Data from 20 registries of 12 European countries was collected on 709,030 livebirths, stillbirths, and induced abortions. Bilateral renal agenesis was seen in 95 cases and out of this prenatal diagnosis was made in 86 cases. [34]  In one other study from Europe's 17 registries reported 4366 cases diagnosed with 11 severe congenital malformations, out of which 257 cases had bilateral renal agenesis. [35]

Race-, sex-, and age-related demographics

No racial predilection is known. Males have an increased incidence of the Potter syndrome because they have a higher rate of Eagle-Barrett (prune belly) syndrome [36] and obstructive uropathy secondary to posterior urethral valves. Patients present as neonates.




Potter syndrome is usually fatal in the first few days of the patient's life; most often, the cause is pulmonary failure. Bilateral renal agenesis is incompatible with extrauterine life, and 33% of fetuses die in utero. A 70% survival rate has been reported among 23 infants with antenatal oligohydramnios and pulmonary hypoplasia. [37]  The primary disease in these 23 infants included obstructive uropathy, autosomal recessive polycystic kidney disease, renal tubular dysgenesis, and bilateral renal dysplasia.

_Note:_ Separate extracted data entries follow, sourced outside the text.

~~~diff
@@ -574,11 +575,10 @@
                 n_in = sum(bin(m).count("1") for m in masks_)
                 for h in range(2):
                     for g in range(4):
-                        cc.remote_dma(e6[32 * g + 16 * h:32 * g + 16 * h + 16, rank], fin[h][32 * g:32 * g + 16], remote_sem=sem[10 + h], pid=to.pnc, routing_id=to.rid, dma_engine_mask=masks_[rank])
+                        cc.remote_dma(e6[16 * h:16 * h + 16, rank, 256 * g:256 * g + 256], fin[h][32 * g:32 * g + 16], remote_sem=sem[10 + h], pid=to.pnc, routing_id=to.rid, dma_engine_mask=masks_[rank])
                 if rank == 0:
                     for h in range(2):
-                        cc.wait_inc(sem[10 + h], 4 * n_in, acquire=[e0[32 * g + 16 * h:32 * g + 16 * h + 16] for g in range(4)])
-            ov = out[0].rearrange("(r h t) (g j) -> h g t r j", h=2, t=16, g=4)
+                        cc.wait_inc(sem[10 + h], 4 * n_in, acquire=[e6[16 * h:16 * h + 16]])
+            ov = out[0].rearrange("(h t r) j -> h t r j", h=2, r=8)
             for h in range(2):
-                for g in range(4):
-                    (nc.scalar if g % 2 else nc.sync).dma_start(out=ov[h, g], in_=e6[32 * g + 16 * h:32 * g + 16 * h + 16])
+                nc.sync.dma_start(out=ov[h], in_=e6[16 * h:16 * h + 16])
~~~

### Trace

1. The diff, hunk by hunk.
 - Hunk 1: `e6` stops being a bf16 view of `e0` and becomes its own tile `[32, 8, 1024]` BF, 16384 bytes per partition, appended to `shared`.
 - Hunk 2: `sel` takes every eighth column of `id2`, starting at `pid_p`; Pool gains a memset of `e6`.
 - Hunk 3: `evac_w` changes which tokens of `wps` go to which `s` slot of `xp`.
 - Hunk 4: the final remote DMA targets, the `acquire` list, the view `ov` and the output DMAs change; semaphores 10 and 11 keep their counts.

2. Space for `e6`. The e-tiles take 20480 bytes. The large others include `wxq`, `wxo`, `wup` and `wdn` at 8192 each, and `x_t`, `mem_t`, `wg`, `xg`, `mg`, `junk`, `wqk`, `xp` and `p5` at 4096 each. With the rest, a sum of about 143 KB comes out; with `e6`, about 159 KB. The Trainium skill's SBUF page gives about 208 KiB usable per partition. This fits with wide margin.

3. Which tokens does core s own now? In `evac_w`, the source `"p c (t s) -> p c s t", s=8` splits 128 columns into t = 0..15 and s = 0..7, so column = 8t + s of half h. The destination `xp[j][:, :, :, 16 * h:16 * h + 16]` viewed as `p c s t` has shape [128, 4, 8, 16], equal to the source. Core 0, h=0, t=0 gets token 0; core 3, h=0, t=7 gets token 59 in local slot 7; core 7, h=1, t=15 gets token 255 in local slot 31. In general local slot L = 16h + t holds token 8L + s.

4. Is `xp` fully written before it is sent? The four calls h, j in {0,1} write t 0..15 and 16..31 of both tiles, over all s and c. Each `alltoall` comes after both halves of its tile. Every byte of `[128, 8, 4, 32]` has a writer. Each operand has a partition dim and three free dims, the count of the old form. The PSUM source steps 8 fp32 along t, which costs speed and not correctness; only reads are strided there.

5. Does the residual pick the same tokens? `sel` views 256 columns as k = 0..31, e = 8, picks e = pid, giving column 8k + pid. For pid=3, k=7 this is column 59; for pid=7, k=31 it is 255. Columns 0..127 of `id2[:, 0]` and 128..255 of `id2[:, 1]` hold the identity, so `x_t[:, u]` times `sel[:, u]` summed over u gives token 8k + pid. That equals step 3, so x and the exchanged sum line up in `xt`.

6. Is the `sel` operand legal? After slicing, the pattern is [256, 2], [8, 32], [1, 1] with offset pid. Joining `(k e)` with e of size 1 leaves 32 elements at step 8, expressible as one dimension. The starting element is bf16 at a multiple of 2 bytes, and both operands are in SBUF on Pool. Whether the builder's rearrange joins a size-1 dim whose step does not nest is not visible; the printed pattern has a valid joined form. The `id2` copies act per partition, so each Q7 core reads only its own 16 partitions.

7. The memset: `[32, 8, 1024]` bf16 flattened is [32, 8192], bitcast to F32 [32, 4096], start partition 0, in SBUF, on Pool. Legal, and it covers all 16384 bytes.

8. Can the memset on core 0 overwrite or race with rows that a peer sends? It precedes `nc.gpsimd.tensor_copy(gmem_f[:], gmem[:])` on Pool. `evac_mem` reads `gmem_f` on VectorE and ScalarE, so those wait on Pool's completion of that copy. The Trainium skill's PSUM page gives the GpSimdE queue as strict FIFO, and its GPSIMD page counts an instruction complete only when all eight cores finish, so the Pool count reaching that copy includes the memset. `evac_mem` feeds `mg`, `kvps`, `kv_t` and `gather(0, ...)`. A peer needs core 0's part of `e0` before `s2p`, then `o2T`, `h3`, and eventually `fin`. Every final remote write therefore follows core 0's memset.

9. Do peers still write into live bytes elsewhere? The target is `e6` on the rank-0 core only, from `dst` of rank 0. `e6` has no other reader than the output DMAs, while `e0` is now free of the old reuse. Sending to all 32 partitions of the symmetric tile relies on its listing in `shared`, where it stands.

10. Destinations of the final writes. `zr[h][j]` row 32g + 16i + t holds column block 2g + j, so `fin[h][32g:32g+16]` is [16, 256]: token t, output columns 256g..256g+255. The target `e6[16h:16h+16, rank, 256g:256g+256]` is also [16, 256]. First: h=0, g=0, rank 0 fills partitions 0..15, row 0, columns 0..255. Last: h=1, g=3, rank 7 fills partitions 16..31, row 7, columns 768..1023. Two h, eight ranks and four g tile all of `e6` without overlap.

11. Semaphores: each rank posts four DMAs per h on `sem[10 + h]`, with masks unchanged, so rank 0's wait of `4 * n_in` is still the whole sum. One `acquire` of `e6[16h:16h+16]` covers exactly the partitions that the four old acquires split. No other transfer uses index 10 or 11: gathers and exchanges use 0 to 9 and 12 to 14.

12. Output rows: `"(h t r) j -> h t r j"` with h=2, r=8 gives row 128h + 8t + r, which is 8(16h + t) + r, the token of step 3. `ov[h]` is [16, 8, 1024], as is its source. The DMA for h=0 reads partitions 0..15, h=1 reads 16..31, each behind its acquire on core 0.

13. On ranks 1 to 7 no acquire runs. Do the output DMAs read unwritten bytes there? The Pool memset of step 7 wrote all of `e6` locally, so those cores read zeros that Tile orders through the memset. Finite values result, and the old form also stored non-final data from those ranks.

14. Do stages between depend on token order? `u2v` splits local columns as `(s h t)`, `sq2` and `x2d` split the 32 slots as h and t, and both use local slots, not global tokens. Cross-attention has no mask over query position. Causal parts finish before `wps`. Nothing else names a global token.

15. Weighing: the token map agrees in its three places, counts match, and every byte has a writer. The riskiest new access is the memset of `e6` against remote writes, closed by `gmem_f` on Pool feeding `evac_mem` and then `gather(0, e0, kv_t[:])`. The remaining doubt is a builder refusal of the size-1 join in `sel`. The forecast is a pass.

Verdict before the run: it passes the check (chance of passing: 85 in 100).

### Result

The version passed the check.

Neonates with the milder form of Potter syndrome have an increased morbidity rate because of respiratory failurepneumothorax, and acute renal failure during the neonatal period. During early childhood, patients may have chronic lung disease and chronic renal failure.

A number of abnormalities are associated with bilateral renal agenesis, such as caudal dysgenesis, VATERL (ertebral anomalies, nal atresia, ardiac defects, racheoesophageal fistula, enal defects, imb defects), [38]  caudal dysplasia syndrome, and isolated anomalies of the cardiovascular, skeletal, and central nervous systems. [39, 40, 41, 42]  These abnormalities can add to the morbidity and increased mortality in these patients.

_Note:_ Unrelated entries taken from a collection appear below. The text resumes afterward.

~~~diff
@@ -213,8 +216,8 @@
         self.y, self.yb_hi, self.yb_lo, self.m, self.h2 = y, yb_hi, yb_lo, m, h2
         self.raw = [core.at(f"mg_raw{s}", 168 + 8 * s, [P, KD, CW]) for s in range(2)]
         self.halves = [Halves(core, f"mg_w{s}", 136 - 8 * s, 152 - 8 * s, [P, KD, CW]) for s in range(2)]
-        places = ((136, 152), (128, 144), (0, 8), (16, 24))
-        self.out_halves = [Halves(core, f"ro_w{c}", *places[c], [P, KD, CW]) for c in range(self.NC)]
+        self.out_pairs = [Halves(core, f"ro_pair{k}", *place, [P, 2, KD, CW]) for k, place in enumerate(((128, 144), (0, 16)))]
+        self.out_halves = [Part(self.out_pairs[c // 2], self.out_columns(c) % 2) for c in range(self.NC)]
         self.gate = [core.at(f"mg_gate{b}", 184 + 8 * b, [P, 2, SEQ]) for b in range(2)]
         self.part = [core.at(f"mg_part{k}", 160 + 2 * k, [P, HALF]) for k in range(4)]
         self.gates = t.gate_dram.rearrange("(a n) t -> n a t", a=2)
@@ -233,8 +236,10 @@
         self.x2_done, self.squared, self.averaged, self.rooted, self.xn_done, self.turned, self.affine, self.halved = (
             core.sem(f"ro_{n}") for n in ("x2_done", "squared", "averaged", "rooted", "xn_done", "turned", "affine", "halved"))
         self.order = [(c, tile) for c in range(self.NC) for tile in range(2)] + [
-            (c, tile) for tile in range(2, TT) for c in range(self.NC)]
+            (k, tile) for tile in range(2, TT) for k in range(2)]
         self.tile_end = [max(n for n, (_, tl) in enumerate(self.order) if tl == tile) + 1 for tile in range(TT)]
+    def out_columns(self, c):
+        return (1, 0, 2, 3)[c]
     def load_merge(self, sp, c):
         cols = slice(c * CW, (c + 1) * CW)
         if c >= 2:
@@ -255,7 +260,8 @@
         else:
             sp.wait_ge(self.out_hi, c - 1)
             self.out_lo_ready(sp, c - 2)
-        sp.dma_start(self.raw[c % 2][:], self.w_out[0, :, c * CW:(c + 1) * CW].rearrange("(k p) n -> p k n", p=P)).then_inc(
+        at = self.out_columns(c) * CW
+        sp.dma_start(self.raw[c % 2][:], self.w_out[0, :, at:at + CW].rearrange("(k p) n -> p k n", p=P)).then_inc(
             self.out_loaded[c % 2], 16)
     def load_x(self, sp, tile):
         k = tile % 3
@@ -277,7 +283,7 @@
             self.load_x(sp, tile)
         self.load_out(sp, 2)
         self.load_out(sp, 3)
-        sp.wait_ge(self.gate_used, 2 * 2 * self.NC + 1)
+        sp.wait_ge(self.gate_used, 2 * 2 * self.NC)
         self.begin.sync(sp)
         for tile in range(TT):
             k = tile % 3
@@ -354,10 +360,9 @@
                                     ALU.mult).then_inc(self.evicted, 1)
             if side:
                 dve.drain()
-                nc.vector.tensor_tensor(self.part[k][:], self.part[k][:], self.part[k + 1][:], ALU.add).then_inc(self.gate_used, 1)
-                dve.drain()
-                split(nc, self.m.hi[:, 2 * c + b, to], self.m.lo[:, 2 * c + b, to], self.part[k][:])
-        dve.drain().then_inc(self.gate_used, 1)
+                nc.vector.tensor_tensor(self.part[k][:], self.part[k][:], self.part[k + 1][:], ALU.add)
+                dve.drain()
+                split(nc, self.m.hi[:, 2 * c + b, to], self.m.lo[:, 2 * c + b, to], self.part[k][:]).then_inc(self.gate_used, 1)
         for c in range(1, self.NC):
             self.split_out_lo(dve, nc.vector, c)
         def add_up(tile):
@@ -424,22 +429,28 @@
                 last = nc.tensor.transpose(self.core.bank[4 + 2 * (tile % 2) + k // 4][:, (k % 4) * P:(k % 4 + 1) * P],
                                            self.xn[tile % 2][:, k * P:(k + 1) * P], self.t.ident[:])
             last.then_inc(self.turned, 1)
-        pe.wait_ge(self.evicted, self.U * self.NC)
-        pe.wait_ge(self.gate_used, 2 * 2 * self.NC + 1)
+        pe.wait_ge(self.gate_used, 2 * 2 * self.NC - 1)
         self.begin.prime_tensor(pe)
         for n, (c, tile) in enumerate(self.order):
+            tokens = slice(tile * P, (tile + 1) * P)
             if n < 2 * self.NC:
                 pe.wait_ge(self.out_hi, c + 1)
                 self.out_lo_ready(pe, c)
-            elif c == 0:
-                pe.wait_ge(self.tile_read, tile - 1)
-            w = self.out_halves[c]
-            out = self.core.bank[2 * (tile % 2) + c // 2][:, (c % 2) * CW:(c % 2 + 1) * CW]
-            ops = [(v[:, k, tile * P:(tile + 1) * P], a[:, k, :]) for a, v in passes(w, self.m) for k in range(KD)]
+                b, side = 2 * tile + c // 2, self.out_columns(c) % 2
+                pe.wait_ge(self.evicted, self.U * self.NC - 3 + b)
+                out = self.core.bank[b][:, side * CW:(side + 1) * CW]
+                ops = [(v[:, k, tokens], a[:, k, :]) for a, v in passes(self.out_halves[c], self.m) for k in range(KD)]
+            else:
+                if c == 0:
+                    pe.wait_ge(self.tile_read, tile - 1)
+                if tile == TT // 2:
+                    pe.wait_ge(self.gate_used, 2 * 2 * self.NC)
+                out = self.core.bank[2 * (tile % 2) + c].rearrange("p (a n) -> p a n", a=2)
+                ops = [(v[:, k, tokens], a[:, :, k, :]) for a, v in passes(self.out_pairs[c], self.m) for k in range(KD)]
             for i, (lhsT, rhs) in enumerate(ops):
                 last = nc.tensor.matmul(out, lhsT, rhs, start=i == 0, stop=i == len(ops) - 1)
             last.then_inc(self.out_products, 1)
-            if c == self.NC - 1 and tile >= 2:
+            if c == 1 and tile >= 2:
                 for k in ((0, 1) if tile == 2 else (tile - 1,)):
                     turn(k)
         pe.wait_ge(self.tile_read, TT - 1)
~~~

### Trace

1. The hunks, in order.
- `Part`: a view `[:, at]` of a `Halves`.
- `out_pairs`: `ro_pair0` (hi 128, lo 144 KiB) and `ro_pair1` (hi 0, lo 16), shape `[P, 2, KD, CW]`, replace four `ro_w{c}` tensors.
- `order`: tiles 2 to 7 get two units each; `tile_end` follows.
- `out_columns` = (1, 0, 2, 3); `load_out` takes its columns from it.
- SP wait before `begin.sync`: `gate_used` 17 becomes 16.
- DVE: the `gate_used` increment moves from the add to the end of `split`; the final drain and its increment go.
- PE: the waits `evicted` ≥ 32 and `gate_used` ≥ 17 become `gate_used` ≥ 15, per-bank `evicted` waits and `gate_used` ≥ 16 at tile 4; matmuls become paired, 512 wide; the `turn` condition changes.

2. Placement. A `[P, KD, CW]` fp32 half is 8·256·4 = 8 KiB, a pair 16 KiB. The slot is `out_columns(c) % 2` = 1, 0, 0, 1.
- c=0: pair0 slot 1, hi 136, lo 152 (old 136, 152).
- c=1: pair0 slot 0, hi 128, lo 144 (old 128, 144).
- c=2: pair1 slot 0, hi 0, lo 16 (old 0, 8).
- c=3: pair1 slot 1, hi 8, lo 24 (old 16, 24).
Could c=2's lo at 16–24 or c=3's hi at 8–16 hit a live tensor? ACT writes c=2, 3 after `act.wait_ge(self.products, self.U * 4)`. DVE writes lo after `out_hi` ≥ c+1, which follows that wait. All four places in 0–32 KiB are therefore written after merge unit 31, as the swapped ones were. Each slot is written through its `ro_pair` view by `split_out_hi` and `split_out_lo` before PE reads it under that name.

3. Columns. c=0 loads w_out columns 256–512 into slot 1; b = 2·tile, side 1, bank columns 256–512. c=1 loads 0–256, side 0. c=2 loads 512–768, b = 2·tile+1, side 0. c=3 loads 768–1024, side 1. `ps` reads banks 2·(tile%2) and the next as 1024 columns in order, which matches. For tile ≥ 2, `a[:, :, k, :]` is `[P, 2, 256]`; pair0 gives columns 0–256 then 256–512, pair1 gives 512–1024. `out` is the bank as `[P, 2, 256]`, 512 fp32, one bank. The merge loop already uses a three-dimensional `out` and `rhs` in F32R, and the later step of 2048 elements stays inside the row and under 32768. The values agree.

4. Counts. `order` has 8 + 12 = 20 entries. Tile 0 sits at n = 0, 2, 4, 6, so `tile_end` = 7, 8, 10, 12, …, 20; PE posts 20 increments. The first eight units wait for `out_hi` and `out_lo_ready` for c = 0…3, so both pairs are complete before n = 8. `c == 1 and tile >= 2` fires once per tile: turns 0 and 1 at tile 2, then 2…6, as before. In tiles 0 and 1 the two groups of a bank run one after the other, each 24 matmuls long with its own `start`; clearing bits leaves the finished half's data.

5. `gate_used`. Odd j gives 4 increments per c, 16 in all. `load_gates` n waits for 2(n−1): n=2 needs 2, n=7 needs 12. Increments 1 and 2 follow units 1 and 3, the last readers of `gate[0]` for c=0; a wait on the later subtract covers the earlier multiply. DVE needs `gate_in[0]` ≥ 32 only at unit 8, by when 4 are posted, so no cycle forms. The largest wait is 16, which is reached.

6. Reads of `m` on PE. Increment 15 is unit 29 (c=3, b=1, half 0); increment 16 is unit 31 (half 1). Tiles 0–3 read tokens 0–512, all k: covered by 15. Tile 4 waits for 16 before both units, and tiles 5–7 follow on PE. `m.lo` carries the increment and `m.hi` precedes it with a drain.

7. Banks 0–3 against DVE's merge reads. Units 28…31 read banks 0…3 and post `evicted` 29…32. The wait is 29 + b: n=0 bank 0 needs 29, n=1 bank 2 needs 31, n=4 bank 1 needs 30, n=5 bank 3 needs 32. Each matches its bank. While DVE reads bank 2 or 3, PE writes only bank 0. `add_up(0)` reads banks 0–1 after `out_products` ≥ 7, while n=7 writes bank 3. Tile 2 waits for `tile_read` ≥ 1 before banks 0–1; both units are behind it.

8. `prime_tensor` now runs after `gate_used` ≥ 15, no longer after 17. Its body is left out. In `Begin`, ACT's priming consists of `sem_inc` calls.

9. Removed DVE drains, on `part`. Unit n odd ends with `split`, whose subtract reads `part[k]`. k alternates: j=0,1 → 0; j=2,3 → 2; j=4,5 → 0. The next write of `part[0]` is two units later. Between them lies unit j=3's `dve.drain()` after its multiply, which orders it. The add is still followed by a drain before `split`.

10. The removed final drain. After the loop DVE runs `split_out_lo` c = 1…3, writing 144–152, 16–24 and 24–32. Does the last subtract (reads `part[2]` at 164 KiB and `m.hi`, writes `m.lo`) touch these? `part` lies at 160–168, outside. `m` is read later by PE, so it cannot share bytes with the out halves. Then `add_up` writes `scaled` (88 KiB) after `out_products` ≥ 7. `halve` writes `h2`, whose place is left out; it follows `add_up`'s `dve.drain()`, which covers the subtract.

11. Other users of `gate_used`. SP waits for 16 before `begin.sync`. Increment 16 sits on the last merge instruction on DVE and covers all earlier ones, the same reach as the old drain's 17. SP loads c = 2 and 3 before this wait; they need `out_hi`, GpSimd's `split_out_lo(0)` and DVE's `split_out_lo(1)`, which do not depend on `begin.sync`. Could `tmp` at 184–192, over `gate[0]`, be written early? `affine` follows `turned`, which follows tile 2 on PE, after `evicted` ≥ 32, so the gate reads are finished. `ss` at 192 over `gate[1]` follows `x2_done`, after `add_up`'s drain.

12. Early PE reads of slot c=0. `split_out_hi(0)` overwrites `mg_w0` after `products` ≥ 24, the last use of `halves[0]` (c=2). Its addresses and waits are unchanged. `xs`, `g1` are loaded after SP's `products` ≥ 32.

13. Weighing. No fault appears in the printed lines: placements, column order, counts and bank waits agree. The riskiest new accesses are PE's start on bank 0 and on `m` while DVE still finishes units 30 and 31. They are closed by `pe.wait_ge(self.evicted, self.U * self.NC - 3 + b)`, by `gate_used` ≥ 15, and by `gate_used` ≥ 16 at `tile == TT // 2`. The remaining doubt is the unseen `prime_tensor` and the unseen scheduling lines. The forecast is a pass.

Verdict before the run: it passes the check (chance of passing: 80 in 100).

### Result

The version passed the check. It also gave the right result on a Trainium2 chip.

Associated pulmonary complications include the following:

  • Spontaneous pneumothorax due to pulmonary hypoplasia

  • Neonatal respiratory distress due to pulmonary hypoplasia

Associated renal complications include the following:

  • Hypertension that requires antihypertensive drug therapy

  • Hyperkalemia

  • Hypocalcemia

  • Hyperphosphatemia

  • Hyponatremia

  • Acute renal failure


Patient Education

Prenatal care should be provided with the help of a perinatologist. Parents should be fully aware of and educated about oligohydramnios and its long-term consequences on the developing fetus.